* _Exercise objective_
If a line in the records below holds the string "fell", count it, and state only the final count.

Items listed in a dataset
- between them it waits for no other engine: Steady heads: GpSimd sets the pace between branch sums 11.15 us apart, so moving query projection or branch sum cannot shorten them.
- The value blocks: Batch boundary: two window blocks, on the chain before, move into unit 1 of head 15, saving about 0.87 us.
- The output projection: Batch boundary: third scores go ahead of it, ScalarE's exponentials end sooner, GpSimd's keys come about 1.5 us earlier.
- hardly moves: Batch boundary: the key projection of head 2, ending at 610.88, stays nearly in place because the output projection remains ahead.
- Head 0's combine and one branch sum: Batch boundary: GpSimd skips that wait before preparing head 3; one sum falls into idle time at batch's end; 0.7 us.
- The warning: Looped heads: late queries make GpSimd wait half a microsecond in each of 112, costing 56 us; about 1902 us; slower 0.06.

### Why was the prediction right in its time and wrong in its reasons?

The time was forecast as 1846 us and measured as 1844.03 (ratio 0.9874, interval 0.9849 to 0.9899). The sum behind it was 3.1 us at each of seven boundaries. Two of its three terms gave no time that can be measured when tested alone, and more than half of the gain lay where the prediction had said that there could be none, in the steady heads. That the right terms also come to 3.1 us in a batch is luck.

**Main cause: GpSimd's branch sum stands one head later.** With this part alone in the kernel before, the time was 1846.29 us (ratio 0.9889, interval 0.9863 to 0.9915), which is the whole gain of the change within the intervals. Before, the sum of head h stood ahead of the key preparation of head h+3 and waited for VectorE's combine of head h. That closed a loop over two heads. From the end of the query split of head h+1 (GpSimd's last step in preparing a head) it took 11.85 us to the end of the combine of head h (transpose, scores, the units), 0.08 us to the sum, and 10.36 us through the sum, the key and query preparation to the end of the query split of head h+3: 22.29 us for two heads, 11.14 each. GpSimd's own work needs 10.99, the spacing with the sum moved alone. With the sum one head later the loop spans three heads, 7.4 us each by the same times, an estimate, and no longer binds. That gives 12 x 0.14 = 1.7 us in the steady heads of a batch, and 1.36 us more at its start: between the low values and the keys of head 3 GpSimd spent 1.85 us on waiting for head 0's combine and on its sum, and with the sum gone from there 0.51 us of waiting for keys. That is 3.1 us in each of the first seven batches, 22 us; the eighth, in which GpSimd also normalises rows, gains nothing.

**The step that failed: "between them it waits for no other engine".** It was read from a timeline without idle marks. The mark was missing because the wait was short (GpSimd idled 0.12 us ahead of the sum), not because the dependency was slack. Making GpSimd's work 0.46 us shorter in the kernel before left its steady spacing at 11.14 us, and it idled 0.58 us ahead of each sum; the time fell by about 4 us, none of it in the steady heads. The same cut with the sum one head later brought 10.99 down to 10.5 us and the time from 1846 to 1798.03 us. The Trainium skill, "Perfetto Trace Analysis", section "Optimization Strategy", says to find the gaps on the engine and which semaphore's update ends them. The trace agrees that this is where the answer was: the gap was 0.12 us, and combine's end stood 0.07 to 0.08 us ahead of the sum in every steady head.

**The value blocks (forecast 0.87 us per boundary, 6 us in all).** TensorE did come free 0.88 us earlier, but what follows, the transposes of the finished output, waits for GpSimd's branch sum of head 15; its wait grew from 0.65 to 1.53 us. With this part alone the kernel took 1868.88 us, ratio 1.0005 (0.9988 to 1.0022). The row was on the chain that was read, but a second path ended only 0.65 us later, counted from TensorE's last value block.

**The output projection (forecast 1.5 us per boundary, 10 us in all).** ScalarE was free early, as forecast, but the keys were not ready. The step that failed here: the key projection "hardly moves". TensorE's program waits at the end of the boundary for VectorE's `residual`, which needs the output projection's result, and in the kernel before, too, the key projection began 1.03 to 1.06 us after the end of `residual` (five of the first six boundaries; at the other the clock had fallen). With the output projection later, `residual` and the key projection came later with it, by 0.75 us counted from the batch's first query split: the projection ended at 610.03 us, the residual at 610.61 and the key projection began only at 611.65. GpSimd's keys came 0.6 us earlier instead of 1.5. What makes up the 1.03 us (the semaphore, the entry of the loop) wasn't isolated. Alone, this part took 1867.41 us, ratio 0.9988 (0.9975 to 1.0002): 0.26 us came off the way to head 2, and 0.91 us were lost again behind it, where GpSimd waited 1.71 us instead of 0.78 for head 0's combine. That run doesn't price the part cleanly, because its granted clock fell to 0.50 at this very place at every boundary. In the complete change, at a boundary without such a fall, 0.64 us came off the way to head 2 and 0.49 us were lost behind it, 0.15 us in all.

* _Output_
2